Find My Label

BThe "Per My Last Email" Prosecutor

You don't come to meetings to collaborate. You come to cross-examine. And you always have receipts.

The "Per My Last Email" Prosecutor

Somewhere along the way, you stopped attending meetings and started litigating them. You don't speak up to brainstorm or "ideate" or whatever corporate buzzword is trending. You speak up because someone said something incorrect, inconsistent, or unsubstantiated — and you physically cannot let it slide. You are the human fact-checker of the workplace, and every meeting is your courtroom.

Let's talk about how you got here. The Prosecutor archetype doesn't emerge from nowhere. It's usually born from one (or several) defining moments: a project that failed because nobody checked the numbers. A decision made on vibes that cost the team weeks of rework. A colleague who kept changing their story until you started screenshotting everything. You learned the hard way that accountability doesn't happen automatically in meetings — someone has to enforce it. And that someone became you.

Psychologically, this maps onto what organizational researchers call "process accountability" — a need for systems and people to operate with internal consistency. You have a low tolerance for cognitive dissonance in others, especially in professional settings where decisions have consequences. When someone says one thing in an email and another thing in a meeting, your brain experiences it almost physically. It's not that you want to embarrass them. It's that the inconsistency is sitting there like a splinter and you need to remove it.

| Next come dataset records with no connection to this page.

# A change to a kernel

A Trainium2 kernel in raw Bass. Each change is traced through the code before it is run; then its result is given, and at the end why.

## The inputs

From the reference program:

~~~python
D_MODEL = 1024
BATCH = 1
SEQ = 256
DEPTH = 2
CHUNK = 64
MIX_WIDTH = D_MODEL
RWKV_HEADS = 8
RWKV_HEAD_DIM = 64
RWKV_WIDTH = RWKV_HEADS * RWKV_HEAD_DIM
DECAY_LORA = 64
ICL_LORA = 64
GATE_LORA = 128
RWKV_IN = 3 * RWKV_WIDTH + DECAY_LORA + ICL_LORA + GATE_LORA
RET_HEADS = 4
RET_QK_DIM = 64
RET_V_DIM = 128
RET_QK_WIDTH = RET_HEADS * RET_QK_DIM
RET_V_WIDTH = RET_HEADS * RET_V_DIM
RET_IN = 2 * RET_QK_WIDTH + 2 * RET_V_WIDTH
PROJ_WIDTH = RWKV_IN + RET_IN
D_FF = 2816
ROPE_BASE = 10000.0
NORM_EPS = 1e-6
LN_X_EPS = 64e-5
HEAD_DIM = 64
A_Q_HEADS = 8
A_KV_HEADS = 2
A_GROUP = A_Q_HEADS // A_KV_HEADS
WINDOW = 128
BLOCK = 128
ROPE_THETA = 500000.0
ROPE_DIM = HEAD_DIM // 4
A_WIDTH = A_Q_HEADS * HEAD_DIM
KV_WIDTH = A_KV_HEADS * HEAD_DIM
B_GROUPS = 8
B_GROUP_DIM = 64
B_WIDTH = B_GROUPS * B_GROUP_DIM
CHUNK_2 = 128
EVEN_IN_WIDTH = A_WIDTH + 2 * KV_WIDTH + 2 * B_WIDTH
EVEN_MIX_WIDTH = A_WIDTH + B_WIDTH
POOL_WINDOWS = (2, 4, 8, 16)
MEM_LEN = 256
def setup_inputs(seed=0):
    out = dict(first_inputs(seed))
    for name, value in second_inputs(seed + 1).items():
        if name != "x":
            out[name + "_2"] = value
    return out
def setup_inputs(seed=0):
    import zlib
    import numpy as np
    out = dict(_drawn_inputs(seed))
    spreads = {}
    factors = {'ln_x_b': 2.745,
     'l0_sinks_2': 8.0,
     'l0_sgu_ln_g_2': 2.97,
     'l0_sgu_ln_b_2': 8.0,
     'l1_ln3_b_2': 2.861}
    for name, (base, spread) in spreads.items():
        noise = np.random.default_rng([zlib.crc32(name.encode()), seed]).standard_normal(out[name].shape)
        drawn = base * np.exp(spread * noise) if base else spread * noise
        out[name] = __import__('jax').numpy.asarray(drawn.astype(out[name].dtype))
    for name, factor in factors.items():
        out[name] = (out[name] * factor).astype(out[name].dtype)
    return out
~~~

Your meeting preparation is honestly kind of frightening. While others show up with vibes and a coffee, you've reviewed the agenda, re-read the relevant email threads, pulled up the last meeting's notes, and have your "evidence" organized on a second monitor. When you say "Per my last email," it's not passive-aggressive — it's prosecutorial. You're citing sources. Building a case. If meetings had footnotes, yours would be peer-reviewed.

Here's what makes you simultaneously the most valuable and most feared person in any meeting: you're usually right. That's the thing nobody wants to admit. The Prosecutor catches the inconsistencies that would have become expensive mistakes. Your "annoying" questions about rollback plans and stakeholder alignment are the questions everyone should have been asking. You're doing the emotional labor of accountability and getting side-eyed for it.

But — and this is the part you need to hear — being right doesn't mean your delivery is landing. There's a difference between "I want to make sure we're aligned" and "So on March 3rd at 2:47 PM you said, and I quote..." The first builds trust. The second builds fear. And when people are afraid of being called out, they stop contributing freely, which means you end up in meetings full of people who won't say anything because the Prosecutor might catch them slipping.

Your growth edge is learning when to prosecute and when to let it go. Not every inconsistency is a federal case. Sometimes people misspeak. Sometimes the context changed. Your superpower is precision and accountability — that doesn't go away when you learn to deploy it strategically. Pick your battles. Let the small stuff slide. Save the courtroom energy for the decisions that actually matter, and you'll find people start seeing you as the person who keeps things honest instead of the one who makes meetings feel like depositions.